Num Portugal atordoado pelo fim da I República, Florbela (Dalila Carmo) separa-se de forma violenta de António (José Neves). Apaixonada por Mário Lage (Albano Jerónimo), refugia-se num novo casamento para encontrar estabilidade e escrever, mas a vida de esposa na província não é conciliável com sua alma inquieta. Não consegue escrever nem amar. Ao receber uma carta do irmão Apeles (Ivo Canelas), oficial da Aviação Naval e de licença em Lisboa, Florbela corre em busca de inspiração perto da elite literária que fervilha na capital.

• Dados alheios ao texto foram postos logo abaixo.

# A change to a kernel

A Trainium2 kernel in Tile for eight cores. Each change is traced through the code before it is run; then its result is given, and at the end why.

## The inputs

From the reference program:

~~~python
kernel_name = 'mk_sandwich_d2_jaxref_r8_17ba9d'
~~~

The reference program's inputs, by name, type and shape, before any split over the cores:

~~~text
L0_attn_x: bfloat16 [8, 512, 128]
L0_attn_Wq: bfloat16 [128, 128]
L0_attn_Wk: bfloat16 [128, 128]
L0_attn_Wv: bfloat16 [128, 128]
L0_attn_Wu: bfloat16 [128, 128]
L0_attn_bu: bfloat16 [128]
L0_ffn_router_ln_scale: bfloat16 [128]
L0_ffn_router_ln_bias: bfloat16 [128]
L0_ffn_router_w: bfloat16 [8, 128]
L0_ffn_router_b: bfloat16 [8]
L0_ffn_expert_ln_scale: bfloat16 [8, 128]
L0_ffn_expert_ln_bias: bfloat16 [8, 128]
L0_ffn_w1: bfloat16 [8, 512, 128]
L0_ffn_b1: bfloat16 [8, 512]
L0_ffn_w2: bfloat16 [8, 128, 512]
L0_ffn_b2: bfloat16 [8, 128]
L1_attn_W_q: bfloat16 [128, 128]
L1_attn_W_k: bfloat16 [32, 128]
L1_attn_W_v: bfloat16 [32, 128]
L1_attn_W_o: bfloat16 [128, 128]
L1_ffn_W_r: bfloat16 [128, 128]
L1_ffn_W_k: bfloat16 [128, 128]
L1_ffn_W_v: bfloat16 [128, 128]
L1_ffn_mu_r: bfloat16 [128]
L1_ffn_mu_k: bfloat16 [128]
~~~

Na cumplicidade do irmão aviador, Florbela procura um sopro em cada esquina: amantes, revoltas populares, festas de foxtrot e o Tejo que em breve verá o irmão partir num hidroavião. O marido tenta resgatá-la para a normalidade, mas como dar norte a quem tem sede de infinito? Entre a realidade e o sonho, os poemas surgem quando o tempo pára. Nesse imaginário febril de Florbela, neva dentro de casa, esvoaçam folhas na sala, panteras ganham vida e apenas os seus poemas a mantém sã. Por isso, Florbela tem que escrever!

Este filme é o retrato íntimo de Florbela Espanca: não de toda a sua vida cheia de sofrimento, mas de um momento no tempo, em busca de inspiração, uma mulher que viveu de forma intensa e não conseguiu amar docemente.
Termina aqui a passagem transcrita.